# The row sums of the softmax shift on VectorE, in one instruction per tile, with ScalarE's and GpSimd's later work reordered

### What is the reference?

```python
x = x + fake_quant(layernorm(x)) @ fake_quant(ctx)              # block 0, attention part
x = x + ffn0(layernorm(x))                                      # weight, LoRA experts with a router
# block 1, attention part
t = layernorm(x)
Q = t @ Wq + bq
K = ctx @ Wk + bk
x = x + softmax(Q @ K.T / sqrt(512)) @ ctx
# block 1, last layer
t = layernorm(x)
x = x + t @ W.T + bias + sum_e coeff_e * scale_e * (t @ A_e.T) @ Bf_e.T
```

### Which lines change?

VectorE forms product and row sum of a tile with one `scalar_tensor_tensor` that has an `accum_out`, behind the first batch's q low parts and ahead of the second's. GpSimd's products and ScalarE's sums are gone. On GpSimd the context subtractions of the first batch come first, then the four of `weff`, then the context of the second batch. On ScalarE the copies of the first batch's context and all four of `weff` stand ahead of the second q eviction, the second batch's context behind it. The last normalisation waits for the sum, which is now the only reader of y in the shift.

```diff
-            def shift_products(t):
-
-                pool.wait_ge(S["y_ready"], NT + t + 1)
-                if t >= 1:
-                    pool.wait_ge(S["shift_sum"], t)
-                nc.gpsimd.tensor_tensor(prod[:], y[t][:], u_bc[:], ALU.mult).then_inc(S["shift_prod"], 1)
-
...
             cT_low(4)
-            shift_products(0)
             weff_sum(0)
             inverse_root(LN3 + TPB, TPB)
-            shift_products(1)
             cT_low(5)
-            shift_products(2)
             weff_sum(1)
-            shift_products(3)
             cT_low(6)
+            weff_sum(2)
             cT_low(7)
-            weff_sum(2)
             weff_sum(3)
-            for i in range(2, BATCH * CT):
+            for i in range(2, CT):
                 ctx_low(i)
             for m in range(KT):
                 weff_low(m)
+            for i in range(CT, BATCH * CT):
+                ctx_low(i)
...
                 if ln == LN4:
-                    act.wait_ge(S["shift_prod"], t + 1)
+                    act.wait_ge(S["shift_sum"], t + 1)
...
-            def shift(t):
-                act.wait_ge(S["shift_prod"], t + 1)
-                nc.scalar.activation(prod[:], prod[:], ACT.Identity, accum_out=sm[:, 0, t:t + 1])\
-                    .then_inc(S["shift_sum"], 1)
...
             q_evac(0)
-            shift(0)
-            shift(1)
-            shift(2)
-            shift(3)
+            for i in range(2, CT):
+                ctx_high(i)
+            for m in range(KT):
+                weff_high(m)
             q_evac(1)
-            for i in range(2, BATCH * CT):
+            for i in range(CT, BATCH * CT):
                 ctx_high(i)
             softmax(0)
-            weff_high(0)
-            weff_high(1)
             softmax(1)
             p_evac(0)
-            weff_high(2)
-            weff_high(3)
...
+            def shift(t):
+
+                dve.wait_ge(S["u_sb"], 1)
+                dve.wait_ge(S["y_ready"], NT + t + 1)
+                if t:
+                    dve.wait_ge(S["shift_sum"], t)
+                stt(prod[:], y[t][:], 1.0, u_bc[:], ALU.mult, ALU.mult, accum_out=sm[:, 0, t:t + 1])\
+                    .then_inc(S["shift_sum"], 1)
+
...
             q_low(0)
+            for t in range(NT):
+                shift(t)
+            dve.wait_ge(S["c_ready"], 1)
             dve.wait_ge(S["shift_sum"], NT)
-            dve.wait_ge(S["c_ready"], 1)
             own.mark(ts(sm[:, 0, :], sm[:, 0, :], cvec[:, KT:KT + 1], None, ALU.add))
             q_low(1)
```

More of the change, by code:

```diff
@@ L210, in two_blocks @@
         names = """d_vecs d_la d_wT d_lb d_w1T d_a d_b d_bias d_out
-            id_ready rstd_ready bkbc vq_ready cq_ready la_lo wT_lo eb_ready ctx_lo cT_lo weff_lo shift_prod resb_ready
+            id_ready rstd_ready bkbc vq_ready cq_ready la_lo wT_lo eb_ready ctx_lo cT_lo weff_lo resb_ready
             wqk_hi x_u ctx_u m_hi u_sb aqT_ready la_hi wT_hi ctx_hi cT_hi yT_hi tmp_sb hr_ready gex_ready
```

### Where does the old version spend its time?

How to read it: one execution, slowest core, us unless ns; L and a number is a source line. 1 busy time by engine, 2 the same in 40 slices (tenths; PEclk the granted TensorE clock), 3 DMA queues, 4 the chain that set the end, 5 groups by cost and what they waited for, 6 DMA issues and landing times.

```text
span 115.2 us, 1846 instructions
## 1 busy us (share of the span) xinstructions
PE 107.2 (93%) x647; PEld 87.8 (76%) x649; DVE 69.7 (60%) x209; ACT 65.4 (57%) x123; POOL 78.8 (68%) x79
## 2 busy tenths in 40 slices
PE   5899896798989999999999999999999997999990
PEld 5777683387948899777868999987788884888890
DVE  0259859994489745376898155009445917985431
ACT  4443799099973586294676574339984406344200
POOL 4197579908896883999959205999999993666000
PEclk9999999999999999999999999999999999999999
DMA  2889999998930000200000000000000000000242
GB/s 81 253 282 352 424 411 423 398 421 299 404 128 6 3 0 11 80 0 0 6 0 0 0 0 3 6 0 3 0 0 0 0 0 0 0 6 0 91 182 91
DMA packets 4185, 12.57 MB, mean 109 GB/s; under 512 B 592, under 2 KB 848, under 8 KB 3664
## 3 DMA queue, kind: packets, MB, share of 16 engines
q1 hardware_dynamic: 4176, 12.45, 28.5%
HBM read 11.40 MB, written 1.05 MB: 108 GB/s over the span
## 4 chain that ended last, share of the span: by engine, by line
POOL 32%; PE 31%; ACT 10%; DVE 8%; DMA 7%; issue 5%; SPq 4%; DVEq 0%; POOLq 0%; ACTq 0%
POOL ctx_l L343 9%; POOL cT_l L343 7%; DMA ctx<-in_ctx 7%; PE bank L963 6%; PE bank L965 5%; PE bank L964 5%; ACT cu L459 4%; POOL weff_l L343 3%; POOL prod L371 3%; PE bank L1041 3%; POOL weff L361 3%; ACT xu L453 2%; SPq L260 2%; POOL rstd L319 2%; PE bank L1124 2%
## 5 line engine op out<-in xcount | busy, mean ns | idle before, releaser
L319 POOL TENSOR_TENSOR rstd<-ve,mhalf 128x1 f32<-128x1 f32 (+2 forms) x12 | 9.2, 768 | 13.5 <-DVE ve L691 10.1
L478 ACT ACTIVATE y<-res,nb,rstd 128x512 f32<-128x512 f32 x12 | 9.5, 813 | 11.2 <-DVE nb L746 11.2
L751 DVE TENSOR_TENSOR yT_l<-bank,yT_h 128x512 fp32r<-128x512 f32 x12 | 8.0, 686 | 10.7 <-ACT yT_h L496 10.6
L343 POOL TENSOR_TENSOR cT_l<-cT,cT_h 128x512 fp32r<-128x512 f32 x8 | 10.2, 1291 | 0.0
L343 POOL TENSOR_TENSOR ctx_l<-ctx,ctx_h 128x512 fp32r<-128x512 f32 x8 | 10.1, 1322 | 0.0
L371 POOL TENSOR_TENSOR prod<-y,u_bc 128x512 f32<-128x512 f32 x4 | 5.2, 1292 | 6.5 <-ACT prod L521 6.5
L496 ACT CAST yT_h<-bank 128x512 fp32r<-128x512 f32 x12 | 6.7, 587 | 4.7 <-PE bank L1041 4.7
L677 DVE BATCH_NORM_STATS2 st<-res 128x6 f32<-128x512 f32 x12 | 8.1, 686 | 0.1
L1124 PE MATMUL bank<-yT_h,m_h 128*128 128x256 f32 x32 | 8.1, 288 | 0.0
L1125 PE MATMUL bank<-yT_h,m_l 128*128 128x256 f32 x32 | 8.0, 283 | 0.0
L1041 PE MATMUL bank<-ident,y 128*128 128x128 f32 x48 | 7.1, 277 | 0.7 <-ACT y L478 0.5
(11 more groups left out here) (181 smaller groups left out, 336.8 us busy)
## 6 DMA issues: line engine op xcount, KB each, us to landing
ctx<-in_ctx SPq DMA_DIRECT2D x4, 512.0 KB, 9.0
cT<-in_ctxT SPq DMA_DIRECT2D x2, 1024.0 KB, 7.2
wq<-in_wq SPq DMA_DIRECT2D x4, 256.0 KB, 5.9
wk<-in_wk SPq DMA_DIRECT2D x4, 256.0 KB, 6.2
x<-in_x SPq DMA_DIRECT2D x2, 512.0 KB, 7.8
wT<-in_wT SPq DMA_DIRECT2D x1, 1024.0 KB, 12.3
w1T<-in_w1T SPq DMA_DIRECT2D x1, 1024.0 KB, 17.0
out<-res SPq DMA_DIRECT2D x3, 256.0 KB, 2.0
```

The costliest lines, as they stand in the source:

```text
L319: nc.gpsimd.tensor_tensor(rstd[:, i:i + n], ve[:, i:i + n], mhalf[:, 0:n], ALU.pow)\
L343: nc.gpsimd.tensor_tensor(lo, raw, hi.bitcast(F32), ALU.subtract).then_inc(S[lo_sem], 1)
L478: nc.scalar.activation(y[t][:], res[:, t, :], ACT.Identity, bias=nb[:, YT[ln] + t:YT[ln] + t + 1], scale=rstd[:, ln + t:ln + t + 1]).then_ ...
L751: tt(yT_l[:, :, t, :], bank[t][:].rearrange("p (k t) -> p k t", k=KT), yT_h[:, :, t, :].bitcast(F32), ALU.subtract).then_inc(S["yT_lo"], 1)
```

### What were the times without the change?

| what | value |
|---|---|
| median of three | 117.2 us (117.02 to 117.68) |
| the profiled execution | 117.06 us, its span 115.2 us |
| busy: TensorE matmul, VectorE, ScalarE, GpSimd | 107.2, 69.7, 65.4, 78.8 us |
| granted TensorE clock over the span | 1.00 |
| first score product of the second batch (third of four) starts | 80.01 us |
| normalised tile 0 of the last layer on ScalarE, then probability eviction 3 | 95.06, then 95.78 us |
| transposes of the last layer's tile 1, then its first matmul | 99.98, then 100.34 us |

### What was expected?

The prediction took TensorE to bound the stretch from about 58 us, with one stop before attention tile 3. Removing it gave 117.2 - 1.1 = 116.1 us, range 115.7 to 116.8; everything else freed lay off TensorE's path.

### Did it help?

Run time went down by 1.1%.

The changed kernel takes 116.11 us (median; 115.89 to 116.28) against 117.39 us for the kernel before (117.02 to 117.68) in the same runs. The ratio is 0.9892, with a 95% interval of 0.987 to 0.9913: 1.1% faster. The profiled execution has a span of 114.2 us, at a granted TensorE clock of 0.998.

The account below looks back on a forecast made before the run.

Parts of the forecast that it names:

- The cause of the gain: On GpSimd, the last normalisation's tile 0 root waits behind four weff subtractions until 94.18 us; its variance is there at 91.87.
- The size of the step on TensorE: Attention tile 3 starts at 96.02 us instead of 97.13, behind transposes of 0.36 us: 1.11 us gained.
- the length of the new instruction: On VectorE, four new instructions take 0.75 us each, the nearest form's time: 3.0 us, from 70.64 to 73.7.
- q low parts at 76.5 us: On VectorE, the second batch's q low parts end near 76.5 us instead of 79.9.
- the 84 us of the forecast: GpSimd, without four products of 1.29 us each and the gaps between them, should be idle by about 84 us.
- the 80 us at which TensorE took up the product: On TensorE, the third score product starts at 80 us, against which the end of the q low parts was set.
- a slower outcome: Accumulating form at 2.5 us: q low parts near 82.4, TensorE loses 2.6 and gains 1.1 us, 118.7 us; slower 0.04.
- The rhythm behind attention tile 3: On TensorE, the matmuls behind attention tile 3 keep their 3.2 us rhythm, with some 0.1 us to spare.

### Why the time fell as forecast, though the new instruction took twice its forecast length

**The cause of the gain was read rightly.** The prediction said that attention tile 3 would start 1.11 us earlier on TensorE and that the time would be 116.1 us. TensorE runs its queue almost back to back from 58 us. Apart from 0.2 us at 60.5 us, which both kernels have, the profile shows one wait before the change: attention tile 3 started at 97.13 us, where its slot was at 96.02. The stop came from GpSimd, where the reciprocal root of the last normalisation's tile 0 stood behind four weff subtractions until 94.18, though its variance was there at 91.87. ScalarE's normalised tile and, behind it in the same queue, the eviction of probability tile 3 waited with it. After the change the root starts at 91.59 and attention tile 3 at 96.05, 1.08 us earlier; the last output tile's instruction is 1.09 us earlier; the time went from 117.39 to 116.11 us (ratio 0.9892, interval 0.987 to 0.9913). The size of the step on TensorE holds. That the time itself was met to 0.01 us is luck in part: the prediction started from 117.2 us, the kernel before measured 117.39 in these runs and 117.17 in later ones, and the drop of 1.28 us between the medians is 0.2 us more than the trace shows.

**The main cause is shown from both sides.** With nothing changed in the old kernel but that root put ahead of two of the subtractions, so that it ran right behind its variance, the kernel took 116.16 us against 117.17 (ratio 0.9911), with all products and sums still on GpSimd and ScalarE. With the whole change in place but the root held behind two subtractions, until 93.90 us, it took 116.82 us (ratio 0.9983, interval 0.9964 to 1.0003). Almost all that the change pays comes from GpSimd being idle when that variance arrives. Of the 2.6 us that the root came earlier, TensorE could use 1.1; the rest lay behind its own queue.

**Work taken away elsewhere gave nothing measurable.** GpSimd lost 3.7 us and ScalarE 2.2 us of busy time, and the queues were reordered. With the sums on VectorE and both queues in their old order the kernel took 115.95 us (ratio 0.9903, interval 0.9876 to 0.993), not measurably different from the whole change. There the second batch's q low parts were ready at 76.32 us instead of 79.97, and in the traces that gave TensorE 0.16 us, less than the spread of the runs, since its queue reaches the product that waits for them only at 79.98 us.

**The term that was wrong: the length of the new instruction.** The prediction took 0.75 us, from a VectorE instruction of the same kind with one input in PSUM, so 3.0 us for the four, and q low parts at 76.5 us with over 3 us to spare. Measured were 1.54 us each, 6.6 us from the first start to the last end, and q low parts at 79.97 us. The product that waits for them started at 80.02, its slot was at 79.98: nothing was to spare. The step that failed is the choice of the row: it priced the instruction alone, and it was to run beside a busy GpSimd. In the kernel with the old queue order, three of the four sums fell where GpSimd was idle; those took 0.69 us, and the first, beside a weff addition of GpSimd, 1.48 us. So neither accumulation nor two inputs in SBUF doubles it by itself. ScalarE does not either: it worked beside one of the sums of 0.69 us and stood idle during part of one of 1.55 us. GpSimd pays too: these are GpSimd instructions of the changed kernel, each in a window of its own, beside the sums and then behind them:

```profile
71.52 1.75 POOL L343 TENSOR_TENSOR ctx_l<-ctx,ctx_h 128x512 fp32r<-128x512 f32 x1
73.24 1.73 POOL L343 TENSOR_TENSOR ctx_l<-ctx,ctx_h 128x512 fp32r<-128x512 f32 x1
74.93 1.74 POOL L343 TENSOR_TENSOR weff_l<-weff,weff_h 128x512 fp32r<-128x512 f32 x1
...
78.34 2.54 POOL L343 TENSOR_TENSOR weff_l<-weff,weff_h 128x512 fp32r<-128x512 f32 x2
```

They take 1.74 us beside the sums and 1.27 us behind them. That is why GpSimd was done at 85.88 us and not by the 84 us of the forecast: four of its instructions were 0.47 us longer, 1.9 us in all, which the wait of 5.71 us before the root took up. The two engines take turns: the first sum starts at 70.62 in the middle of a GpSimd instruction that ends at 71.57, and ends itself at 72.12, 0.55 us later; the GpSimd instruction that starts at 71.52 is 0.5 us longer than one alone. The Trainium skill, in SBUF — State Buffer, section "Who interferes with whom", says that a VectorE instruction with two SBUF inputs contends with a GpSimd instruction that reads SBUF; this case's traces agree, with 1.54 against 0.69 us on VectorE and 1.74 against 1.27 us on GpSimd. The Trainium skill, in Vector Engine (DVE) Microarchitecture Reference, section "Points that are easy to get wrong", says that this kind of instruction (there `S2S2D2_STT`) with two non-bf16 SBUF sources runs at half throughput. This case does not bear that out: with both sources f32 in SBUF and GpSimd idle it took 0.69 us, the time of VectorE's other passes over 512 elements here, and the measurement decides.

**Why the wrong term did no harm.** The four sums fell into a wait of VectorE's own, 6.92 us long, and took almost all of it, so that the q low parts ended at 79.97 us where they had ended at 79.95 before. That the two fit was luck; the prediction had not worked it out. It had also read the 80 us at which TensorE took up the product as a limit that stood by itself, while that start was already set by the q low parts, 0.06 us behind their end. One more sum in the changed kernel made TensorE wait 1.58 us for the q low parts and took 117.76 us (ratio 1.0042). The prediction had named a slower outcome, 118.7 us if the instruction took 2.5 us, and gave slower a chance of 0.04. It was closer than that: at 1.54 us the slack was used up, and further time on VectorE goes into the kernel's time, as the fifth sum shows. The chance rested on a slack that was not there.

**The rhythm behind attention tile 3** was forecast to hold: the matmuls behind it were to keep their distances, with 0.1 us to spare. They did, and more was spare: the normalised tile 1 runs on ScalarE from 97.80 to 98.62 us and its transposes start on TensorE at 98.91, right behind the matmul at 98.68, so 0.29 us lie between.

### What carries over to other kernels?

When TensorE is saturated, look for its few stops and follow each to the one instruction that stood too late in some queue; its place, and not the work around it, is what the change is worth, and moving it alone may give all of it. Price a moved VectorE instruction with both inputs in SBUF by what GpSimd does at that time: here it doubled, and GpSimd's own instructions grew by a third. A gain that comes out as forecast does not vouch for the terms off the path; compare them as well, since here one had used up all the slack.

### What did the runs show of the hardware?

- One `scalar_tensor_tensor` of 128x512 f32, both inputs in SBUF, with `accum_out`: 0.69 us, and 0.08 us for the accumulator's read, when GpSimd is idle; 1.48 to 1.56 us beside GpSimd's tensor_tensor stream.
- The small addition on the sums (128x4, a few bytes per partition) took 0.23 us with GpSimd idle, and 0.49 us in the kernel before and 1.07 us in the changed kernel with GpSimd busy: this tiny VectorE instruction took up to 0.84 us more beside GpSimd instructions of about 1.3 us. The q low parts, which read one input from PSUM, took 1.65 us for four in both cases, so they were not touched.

******************************

Give only the number of lines in the material above that include the word "issues".

### [RESPONSE]
2